The objective is to make this method (which is fully automated and requires no parameters) applicable to the kinds of small datasets supported by the SAR Table app (typically <100 compounds) in real time, as well as larger databases (which might run overnight). The resulting models are concise documents (about the size of a wordy email) regardless of the source, so once constructed, they can be embedded in a datasheet and utilised whenever they are needed.
Which brings us back to the SAR Table app itself: the image on the top right shows an iteration in progress, with the predictions plotted against the original responses, with an R-squared value to give an indication of quality. The R2 value doesn’t always keep going up, because the algorithm is trying to reduce the number of subgraphs (aka descriptors) as well as maintaining the best possible match, ultimately making its best effort to avoid overfitting.
The following screenshot is taken from a table that contains mostly compounds with measured anti-TB activity, as well as a handful of compounds that were hypothesised, and so have no activity measurement:
The activity columns is colour-coded using the traffic light scale (green = highly active, red = inactive, yellow = mediocre). The activities that have actual values present the number itself, and a full rectangular colour-coded indication of activity. Those which have only a wedge-shaped half-rectangle are showing a chromatic indication of the predicted activity. In this case the compounds that I chose, made up of preexisting scaffold/substituent fragments, predict fairly poorly, but the two entries with a yellow prediction colour might be worth looking into.
Building a model with a few dozen entries can take a couple of minutes. The model building is all done by a webservice (running on molsync.com). The technical approach is of some interest. Eager to avoiding storing state on the web server, or allowing calculations to be initiated then abandoned, the interplay is done using a chunk/push sequence: the app sends down the molecules and responses to initiate a new job. The server performs the first round of the genetic algorithm, then sends back a compressed snapshot of the state.
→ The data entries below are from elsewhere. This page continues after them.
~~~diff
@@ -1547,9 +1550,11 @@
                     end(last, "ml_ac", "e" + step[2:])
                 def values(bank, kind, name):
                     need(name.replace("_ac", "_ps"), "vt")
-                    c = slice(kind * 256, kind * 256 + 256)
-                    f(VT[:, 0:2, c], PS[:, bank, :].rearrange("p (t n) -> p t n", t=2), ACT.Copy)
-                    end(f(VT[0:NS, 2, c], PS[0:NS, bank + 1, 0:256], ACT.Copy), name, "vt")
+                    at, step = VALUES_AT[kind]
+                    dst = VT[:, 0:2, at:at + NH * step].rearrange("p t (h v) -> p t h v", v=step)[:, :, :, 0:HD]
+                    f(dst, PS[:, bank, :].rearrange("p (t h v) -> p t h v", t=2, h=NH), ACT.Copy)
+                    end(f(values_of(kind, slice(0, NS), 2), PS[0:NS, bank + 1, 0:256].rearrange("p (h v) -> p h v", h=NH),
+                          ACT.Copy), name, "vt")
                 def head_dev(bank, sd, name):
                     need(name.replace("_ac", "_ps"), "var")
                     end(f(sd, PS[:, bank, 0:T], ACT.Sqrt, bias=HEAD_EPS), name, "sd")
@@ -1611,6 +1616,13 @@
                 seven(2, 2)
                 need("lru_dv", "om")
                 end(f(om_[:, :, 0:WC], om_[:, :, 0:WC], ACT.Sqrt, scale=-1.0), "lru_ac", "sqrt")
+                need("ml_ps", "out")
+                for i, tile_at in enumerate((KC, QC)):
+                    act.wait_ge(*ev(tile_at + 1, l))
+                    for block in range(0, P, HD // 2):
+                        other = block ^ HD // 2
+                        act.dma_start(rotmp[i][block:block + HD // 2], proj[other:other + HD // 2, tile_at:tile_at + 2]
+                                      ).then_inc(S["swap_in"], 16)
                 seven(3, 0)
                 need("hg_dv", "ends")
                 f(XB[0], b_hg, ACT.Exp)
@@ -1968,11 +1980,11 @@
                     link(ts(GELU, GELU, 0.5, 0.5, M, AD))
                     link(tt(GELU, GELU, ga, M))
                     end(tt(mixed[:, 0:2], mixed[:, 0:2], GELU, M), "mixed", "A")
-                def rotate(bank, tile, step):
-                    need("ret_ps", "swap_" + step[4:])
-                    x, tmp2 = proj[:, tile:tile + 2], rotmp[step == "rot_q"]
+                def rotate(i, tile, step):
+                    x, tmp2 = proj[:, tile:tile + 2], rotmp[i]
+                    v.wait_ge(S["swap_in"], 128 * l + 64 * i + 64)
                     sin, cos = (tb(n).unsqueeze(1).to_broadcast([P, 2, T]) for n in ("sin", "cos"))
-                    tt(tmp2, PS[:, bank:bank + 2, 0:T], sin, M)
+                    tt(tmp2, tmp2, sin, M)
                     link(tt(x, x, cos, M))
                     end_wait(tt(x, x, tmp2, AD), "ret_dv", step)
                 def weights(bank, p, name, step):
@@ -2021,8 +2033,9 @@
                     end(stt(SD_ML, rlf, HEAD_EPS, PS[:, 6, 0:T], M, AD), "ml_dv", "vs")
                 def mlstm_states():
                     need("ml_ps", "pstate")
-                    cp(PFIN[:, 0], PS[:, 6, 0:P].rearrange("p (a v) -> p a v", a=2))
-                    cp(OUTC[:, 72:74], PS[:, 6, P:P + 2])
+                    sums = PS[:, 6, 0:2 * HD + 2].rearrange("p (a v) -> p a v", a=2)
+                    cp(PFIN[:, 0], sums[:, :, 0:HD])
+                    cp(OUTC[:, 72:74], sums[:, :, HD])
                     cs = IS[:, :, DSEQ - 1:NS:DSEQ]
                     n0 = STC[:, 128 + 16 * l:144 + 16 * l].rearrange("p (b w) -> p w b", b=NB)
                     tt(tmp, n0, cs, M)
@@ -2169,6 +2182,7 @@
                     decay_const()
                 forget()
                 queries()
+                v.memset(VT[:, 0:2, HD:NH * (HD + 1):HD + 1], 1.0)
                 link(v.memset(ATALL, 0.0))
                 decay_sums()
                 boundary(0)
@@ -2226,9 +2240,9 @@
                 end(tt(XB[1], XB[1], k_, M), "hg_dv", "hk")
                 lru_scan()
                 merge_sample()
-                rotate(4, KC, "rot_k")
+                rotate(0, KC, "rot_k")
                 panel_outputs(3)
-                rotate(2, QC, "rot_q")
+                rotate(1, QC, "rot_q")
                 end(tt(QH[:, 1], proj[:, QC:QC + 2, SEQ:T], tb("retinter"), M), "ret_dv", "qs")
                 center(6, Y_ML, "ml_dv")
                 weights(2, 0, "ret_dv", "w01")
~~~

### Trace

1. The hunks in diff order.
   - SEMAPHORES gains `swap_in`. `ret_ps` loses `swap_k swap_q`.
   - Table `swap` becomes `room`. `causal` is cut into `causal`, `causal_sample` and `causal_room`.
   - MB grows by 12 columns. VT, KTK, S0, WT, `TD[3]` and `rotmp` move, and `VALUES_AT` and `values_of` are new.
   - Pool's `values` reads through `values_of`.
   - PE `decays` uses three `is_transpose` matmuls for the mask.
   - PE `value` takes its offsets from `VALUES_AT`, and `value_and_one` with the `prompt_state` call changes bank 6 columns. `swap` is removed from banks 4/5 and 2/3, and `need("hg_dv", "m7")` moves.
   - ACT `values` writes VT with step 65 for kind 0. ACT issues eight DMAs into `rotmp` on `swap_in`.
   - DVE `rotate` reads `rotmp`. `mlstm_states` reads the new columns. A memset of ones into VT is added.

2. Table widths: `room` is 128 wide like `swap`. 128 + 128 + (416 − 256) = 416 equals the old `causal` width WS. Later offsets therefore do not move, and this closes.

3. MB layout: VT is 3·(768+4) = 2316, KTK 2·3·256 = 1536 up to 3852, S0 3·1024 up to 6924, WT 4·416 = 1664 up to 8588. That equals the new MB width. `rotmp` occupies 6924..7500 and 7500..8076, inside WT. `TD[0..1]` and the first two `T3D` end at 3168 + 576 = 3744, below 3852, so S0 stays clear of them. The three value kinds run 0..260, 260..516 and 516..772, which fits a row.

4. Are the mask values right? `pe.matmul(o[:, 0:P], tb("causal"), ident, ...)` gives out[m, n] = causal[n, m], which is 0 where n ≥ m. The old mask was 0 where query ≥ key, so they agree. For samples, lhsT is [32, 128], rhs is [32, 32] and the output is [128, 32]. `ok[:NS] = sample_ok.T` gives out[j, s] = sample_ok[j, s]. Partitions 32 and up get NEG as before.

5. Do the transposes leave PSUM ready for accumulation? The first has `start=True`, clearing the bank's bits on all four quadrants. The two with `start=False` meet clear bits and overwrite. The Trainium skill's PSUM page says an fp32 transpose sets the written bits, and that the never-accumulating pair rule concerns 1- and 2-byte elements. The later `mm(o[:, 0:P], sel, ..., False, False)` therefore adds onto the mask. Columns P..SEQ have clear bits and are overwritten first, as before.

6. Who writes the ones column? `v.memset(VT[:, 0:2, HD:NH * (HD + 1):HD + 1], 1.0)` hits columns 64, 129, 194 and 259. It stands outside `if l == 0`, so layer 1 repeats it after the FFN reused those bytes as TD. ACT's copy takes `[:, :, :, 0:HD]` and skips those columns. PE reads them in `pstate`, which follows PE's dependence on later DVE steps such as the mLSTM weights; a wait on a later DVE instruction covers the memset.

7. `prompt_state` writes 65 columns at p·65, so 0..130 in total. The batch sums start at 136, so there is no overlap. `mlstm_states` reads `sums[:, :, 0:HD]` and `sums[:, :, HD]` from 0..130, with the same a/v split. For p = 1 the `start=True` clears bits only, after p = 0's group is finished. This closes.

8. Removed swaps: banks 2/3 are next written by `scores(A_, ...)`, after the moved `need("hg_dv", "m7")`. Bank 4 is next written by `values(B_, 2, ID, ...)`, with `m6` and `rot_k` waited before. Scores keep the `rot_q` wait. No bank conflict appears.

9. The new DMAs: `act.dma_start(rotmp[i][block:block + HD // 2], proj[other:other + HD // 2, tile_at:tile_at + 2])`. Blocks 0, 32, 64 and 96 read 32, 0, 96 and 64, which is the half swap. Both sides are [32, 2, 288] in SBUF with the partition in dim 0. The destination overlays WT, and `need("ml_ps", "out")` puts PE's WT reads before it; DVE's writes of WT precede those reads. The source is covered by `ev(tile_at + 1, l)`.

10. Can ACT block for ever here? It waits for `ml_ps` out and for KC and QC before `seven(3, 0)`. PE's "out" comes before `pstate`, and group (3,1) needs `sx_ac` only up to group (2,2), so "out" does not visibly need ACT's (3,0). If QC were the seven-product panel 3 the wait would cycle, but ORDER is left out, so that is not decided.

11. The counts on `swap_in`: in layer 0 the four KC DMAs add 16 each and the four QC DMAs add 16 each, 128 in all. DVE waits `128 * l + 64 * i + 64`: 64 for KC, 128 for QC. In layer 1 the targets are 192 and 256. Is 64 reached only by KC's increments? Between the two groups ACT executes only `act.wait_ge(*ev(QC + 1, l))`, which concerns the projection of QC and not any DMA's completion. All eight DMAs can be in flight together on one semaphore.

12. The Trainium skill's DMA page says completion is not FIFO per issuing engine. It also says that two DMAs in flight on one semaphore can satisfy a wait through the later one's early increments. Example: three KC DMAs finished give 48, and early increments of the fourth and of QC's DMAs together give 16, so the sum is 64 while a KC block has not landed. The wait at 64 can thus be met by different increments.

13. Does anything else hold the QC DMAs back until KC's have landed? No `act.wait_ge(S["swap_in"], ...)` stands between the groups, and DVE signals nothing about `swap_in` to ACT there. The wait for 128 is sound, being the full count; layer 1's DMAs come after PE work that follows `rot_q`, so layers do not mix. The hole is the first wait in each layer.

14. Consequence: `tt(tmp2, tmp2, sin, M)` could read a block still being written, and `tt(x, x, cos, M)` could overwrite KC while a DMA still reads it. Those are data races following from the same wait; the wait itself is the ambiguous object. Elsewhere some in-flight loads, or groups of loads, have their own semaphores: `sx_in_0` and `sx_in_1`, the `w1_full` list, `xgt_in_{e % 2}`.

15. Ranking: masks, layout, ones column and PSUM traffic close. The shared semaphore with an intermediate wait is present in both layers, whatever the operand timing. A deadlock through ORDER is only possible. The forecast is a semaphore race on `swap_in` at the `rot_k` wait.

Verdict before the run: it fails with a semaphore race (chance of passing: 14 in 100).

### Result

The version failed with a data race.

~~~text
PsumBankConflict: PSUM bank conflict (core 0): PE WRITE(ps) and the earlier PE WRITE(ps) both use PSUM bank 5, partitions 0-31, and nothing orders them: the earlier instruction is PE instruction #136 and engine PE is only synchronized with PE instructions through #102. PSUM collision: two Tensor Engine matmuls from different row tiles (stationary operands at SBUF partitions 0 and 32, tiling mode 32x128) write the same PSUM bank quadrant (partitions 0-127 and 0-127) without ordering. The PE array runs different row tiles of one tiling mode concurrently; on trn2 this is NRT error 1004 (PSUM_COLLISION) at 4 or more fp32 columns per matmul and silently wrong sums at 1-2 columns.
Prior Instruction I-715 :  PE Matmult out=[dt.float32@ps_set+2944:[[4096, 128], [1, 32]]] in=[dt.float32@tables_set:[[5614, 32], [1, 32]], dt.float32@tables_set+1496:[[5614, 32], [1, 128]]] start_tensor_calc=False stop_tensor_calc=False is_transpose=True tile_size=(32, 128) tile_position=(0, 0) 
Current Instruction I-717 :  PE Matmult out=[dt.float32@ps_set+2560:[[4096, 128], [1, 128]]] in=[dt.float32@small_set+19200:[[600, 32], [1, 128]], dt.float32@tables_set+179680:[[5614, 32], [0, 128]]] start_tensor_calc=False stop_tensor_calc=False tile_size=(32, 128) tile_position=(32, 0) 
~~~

As long as the app still has an internet connection, and the user has not hit the cancel button, or answered a phone call, the app receives the update and displays the results, then sends back a request to do some more iterations. The server picks up where it left off, does as many iterations as it can before a timeout, then sends back the partial results. This way the user gets visual feedback and cancellation privileges, and the server doesn’t need to store any extra data, or worry too much about unwanted tasks grinding away with nowhere to go when they’re finished. It hits the sweet spot for cloud services, and the modest transmission lag time between iterations is well worth it.
Once complete, the model is stored inside the document, so predictions can be reissued quickly, without having to rebuild the model.
The next major revision of SAR Table (1.3) should ideally be ready for release quite soon, and the model building feature will be available. The predictions are also displayed in the matrix view, though at the moment only for cells that have a corresponding structure that happens to lack activity. There are quite a few new features for the app that can make use of prediction, and the obvious one would be to extend the matrix view so that all of the empty cells show predicted responses to represent the hypothetical structures that could be created… and to make it easy to simple tap on one of the cells to create a new composite structure (e.g. R1=methyl, R2=phenyl: create new compound with these R-groups). Now that’s a way to illustrate interactive computer-assisted drug design on a mobile app.